[Aim of the task] When the string "shows" occurs in a line of the records, show that line.

[Records from a dataset]

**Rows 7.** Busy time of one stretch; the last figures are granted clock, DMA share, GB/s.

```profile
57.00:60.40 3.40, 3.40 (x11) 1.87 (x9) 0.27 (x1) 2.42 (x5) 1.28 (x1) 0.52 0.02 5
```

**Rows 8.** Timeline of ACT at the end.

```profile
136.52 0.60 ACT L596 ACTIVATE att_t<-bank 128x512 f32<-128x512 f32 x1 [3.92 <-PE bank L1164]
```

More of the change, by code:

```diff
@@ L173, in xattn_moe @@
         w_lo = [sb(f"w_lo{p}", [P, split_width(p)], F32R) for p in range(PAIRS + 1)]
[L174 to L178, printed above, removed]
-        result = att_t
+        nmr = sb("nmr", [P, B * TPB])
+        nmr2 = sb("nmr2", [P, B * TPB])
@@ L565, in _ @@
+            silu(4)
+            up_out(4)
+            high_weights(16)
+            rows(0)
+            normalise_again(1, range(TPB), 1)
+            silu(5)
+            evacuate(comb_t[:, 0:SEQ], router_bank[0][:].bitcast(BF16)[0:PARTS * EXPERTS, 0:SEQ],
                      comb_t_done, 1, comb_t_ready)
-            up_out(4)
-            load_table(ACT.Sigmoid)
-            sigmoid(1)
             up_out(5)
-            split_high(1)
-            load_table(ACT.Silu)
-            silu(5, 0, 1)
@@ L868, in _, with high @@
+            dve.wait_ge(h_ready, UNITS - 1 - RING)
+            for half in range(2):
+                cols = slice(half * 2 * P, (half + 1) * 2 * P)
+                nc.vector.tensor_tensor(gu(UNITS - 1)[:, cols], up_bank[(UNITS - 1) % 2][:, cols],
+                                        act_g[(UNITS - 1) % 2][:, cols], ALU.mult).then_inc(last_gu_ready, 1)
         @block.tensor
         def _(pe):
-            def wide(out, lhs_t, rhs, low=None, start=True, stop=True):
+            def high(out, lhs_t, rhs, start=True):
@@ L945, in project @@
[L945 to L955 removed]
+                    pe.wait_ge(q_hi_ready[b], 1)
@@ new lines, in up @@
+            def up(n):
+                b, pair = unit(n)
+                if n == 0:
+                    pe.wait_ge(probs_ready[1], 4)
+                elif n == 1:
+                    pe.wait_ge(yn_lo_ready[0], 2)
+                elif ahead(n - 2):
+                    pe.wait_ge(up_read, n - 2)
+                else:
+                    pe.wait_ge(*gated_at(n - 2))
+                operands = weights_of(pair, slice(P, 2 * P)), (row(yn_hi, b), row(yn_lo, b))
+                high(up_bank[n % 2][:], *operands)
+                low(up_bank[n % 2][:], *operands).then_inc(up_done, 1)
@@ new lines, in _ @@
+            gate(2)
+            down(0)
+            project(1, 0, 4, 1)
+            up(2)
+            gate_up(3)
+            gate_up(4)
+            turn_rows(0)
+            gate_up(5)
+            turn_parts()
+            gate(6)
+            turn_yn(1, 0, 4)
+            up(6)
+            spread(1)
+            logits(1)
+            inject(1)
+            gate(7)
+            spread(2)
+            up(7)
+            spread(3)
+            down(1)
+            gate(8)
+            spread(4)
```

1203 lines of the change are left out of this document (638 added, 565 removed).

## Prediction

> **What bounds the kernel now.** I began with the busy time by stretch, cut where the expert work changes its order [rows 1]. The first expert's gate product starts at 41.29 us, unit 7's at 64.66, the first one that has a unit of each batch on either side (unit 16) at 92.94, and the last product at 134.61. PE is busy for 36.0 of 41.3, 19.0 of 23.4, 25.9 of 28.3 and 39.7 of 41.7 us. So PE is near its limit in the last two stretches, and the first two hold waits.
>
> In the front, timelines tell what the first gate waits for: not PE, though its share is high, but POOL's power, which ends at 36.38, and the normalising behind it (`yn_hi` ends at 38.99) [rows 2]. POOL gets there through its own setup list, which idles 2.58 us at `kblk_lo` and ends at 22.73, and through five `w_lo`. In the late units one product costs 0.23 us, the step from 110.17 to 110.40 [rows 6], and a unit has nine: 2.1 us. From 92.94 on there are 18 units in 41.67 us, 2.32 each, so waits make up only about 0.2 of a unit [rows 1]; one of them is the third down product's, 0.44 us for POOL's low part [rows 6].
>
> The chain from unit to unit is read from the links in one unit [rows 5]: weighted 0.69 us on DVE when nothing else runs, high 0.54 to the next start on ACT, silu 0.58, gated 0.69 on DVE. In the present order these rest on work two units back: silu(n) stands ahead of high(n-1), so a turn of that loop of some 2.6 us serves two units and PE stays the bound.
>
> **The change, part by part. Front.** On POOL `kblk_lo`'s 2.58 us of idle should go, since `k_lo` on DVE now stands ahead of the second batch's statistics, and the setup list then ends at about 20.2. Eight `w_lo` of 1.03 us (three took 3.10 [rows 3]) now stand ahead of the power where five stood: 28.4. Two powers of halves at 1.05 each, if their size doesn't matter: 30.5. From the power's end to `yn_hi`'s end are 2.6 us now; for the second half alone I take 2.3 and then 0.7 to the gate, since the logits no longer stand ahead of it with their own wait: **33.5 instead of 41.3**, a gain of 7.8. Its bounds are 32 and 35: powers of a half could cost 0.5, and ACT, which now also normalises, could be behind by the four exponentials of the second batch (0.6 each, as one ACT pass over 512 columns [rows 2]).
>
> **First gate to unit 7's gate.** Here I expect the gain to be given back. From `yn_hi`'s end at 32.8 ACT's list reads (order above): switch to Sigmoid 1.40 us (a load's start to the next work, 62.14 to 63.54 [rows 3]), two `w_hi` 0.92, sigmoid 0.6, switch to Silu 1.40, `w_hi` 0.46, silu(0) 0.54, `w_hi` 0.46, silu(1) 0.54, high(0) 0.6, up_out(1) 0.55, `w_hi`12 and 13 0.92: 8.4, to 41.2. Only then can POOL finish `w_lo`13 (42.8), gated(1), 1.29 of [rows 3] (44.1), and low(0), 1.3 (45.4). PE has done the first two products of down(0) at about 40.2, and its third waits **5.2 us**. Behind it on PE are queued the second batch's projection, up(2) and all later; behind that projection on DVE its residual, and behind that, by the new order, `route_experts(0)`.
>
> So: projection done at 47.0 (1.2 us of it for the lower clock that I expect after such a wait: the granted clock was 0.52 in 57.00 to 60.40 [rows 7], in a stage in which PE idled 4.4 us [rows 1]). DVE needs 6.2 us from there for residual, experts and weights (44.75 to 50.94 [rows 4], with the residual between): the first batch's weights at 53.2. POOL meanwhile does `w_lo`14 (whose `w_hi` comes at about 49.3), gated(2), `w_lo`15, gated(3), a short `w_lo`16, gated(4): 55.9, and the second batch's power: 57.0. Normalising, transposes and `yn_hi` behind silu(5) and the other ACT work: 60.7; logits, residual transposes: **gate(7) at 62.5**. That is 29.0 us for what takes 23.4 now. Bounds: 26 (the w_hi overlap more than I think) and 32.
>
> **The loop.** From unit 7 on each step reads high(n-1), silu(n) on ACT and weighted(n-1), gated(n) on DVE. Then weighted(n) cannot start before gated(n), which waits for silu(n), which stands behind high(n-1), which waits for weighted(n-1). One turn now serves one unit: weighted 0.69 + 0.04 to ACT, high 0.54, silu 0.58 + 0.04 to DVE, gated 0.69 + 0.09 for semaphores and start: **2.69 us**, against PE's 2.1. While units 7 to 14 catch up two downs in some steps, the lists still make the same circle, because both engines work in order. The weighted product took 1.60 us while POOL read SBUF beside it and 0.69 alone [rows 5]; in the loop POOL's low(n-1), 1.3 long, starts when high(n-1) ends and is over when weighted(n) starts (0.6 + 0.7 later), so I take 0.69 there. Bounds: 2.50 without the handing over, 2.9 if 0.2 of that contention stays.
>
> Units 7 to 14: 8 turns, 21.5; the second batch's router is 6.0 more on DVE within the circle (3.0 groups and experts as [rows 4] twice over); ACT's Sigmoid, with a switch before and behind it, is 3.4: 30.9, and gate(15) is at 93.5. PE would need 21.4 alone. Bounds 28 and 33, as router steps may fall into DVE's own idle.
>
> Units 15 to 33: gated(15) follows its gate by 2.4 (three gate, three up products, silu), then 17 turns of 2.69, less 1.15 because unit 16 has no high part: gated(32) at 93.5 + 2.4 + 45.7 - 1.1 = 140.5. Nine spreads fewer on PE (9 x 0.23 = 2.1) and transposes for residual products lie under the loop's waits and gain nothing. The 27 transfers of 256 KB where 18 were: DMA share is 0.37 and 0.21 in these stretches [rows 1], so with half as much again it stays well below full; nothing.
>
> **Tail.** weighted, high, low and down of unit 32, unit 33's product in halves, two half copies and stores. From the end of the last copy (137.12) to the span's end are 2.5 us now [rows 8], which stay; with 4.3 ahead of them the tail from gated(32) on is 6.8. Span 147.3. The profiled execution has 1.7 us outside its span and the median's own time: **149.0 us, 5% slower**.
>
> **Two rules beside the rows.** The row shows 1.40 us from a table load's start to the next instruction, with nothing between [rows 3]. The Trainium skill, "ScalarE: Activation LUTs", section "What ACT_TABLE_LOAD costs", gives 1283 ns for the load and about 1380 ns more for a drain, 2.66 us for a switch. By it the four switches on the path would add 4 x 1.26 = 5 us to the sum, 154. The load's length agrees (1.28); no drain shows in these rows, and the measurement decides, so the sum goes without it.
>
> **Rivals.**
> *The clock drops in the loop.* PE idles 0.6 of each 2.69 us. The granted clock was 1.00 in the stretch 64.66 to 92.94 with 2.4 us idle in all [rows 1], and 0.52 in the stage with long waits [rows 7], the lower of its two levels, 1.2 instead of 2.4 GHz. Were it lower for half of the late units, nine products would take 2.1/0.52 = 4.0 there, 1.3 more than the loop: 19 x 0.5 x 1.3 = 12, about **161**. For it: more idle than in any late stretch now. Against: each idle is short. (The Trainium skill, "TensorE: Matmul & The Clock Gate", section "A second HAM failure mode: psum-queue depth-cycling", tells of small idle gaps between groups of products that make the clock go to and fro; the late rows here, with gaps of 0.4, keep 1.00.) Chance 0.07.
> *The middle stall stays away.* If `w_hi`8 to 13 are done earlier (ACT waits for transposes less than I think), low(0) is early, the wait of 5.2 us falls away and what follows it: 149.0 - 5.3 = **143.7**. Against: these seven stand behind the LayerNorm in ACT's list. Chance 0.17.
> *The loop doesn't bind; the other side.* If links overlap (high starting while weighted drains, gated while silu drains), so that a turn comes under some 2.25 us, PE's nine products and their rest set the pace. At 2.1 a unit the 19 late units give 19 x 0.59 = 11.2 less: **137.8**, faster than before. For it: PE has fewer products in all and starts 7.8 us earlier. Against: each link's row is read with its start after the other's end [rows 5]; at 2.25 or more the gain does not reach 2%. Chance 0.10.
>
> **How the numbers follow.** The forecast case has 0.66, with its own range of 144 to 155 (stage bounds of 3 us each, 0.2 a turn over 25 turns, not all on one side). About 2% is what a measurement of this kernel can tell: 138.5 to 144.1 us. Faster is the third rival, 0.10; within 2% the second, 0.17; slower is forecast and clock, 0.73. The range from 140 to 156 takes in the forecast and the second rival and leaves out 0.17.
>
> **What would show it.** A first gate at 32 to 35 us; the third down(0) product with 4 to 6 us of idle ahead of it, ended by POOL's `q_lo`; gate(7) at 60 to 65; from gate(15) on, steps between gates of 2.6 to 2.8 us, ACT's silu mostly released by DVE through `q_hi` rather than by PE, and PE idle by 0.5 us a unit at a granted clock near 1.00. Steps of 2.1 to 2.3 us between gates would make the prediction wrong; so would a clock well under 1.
==
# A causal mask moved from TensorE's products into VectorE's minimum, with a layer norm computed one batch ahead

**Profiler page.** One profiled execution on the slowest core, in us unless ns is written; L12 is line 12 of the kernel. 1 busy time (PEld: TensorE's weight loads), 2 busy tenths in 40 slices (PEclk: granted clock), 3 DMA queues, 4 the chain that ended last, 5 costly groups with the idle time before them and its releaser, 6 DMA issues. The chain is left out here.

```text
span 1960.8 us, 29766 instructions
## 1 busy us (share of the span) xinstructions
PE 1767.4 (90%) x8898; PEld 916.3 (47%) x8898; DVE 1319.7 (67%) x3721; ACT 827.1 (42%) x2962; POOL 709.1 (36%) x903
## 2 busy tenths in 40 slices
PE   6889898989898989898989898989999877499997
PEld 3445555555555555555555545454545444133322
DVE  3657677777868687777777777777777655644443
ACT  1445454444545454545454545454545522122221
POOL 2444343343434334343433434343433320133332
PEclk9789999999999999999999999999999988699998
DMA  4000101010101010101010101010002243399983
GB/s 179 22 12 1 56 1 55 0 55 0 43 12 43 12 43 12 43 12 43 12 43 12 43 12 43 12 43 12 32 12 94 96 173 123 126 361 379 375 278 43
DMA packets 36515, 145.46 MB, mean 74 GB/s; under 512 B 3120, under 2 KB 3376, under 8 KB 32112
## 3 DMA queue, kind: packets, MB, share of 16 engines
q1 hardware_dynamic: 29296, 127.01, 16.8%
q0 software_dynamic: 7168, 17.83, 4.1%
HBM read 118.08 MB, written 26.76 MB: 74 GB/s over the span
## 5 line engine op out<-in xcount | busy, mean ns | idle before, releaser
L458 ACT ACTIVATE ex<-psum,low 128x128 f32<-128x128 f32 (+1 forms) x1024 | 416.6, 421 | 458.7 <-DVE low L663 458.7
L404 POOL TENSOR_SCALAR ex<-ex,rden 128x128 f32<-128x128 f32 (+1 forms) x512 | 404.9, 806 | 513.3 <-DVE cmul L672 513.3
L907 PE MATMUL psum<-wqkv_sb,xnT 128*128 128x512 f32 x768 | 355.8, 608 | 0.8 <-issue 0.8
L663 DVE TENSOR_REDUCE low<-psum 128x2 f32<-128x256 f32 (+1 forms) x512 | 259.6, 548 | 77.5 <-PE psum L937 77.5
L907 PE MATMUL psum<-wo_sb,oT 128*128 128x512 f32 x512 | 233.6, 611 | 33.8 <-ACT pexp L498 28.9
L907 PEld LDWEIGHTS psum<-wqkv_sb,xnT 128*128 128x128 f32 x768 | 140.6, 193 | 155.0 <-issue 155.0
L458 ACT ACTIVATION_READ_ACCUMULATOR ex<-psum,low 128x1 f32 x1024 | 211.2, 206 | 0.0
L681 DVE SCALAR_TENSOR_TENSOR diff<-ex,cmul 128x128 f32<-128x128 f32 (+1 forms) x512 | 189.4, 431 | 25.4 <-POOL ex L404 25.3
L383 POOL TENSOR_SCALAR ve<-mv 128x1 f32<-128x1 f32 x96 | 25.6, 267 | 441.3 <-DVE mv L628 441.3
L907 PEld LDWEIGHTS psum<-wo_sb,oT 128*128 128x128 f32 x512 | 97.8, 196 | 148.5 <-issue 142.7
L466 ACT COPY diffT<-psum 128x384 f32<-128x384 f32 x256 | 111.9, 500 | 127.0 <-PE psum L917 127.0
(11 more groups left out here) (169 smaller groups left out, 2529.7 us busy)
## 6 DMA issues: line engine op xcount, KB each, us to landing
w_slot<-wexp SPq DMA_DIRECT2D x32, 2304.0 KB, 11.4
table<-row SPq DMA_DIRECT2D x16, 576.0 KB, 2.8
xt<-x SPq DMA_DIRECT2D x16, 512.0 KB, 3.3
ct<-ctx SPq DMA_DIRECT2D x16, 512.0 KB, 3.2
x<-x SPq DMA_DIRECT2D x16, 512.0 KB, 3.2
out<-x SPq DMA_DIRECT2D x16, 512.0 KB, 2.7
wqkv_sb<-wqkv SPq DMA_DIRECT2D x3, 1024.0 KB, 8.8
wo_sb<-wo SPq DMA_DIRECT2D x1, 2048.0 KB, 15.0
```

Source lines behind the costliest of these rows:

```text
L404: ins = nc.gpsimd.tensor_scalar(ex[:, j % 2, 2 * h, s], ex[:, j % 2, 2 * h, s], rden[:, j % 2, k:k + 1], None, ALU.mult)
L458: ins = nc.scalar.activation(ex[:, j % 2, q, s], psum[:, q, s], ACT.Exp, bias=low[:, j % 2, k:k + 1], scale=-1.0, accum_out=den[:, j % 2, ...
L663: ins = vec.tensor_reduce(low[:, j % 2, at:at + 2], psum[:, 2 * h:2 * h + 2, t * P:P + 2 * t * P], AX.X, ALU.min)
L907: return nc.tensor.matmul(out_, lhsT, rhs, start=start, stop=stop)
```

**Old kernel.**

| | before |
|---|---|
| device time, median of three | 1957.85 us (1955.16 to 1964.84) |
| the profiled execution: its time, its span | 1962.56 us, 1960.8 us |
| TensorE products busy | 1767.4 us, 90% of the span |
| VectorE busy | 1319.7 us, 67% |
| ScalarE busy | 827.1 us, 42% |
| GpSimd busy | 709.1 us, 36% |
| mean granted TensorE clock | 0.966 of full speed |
--
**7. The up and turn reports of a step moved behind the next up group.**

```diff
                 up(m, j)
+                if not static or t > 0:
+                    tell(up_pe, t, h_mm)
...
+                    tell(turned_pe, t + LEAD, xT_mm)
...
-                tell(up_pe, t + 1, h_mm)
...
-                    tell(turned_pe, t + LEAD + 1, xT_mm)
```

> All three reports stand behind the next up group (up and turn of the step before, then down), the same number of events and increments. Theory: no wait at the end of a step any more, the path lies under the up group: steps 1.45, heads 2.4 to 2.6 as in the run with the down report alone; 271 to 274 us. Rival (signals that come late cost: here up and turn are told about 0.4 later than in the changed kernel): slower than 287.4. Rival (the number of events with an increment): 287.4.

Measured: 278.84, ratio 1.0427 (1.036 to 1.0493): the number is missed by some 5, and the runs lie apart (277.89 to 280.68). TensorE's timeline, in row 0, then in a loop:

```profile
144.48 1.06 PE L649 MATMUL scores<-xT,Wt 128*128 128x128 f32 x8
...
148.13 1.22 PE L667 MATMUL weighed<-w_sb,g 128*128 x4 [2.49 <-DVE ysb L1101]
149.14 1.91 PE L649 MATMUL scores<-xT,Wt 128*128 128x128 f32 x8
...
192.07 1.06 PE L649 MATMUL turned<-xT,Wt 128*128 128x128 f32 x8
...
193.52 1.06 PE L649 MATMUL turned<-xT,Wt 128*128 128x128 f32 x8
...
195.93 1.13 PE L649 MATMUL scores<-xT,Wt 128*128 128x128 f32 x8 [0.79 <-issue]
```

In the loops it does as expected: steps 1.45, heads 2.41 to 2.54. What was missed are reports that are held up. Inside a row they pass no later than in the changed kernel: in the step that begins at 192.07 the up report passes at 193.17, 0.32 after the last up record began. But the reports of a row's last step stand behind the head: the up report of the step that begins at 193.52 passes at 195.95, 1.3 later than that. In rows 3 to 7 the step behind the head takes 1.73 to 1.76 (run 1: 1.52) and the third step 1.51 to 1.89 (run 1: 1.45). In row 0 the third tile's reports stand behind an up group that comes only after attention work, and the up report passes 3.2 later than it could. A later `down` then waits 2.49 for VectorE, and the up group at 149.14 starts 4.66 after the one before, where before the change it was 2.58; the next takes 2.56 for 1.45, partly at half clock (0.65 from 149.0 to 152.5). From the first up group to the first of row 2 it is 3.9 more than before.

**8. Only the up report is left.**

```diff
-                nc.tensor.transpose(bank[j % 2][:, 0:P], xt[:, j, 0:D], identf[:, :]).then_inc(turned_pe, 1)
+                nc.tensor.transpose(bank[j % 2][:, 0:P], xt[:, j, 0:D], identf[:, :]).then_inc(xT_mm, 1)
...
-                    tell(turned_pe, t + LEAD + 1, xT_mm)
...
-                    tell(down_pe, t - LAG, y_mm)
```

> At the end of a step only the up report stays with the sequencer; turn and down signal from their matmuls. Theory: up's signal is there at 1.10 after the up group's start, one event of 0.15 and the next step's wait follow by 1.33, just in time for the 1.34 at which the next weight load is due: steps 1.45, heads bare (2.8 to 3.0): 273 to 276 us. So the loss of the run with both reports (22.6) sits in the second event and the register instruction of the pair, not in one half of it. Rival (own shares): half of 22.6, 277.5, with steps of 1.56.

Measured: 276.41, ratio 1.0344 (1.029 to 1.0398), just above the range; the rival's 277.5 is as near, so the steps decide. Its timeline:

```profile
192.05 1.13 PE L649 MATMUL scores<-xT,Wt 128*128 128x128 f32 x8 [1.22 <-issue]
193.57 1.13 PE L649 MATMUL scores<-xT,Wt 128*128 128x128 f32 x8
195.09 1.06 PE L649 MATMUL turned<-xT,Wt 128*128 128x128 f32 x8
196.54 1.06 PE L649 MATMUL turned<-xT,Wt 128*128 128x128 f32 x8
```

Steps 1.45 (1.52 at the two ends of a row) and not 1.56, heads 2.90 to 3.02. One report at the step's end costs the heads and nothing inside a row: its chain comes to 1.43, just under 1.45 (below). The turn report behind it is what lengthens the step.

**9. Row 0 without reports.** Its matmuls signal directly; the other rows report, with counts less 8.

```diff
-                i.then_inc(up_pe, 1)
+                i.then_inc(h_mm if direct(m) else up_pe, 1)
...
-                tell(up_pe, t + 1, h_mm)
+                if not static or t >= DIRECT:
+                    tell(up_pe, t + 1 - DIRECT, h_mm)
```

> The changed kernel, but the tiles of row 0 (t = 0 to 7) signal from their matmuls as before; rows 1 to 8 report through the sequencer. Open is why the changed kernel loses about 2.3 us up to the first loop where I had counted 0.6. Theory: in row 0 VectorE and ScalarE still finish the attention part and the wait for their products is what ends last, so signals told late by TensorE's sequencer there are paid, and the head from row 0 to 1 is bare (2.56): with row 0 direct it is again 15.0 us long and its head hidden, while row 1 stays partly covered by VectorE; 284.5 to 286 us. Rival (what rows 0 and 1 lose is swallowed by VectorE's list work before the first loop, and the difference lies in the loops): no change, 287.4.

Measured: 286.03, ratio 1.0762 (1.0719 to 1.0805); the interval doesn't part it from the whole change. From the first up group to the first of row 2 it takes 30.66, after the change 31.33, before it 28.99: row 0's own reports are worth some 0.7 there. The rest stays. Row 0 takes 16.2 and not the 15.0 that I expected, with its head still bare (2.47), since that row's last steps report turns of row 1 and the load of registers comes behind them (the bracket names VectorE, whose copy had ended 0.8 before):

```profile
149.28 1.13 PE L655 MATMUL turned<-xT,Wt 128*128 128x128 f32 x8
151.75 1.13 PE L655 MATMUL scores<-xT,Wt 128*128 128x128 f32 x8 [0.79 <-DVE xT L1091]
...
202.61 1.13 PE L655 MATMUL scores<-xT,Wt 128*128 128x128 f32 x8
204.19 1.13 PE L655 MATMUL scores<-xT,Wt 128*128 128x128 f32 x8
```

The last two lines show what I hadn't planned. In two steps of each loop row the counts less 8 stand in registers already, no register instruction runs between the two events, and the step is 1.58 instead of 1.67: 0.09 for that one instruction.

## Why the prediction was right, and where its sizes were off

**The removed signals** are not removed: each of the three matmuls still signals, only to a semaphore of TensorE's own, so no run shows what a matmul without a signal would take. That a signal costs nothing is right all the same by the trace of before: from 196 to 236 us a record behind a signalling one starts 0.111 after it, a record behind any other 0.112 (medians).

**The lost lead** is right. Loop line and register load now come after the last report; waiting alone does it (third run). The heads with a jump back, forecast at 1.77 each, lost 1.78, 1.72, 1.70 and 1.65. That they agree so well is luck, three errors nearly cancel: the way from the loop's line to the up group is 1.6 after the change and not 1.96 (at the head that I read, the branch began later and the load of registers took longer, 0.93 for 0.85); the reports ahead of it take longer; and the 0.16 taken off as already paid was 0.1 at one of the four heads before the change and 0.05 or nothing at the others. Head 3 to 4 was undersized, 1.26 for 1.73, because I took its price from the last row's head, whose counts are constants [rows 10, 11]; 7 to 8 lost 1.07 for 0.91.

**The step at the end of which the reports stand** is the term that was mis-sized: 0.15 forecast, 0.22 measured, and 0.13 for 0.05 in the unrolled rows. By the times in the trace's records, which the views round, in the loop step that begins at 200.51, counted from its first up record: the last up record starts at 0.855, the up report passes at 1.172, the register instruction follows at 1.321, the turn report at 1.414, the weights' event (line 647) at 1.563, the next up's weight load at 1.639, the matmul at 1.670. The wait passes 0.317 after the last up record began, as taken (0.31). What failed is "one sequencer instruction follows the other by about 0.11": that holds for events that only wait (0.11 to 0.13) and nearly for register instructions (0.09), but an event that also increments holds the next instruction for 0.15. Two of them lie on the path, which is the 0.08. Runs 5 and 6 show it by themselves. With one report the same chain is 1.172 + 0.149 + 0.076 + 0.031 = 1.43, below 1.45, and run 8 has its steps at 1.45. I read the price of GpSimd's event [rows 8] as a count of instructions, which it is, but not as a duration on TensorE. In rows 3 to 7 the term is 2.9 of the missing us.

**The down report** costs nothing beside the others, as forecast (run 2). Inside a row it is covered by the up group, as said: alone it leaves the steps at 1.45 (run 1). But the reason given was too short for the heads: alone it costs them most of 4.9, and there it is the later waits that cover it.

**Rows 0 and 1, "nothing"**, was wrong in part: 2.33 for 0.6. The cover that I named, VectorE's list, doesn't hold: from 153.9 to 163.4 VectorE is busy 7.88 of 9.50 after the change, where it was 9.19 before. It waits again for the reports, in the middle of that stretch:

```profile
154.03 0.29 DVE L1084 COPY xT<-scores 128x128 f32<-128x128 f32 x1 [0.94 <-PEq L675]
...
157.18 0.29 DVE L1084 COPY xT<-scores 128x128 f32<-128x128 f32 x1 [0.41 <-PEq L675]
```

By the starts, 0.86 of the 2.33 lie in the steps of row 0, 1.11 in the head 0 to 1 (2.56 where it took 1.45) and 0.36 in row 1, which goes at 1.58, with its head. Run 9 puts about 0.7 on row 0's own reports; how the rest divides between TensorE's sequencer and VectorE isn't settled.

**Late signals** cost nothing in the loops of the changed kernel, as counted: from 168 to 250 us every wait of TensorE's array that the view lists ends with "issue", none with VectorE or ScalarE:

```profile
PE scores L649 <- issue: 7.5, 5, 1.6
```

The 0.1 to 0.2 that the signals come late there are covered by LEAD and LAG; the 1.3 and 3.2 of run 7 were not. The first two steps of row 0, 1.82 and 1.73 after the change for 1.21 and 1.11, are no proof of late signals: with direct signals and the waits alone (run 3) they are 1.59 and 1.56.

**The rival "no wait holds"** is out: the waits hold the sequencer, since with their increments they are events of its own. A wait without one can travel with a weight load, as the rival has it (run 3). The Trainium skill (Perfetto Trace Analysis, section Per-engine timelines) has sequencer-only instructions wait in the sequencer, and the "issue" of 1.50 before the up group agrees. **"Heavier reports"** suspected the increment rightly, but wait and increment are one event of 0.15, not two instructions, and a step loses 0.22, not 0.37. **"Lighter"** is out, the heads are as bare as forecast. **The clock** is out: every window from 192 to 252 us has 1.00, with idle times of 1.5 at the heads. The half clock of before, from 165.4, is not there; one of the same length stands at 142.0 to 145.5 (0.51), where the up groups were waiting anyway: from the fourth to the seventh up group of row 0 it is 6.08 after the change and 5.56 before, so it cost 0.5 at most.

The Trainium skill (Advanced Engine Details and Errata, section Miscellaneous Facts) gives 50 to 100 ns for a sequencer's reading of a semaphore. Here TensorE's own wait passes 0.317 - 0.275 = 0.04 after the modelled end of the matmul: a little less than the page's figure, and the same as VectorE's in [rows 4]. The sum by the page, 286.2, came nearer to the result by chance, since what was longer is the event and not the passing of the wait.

[Result]
> **Two rules beside the rows.** The row shows 1.40 us from a table load's start to the next instruction, with nothing between [rows 3]. The Trainium skill, "ScalarE: Activation LUTs", section "What ACT_TABLE_LOAD costs", gives 1283 ns for the load and about 1380 ns more for a drain, 2.66 us for a switch. By it the four switches on the path would add 4 x 1.26 = 5 us to the sum, 154. The load's length agrees (1.28); no drain shows in these rows, and the measurement decides, so the sum goes without it.
**The removed signals** are not removed: each of the three matmuls still signals, only to a semaphore of TensorE's own, so no run shows what a matmul without a signal would take. That a signal costs nothing is right all the same by the trace of before: from 196 to 236 us a record behind a signalling one starts 0.111 after it, a record behind any other 0.112 (medians).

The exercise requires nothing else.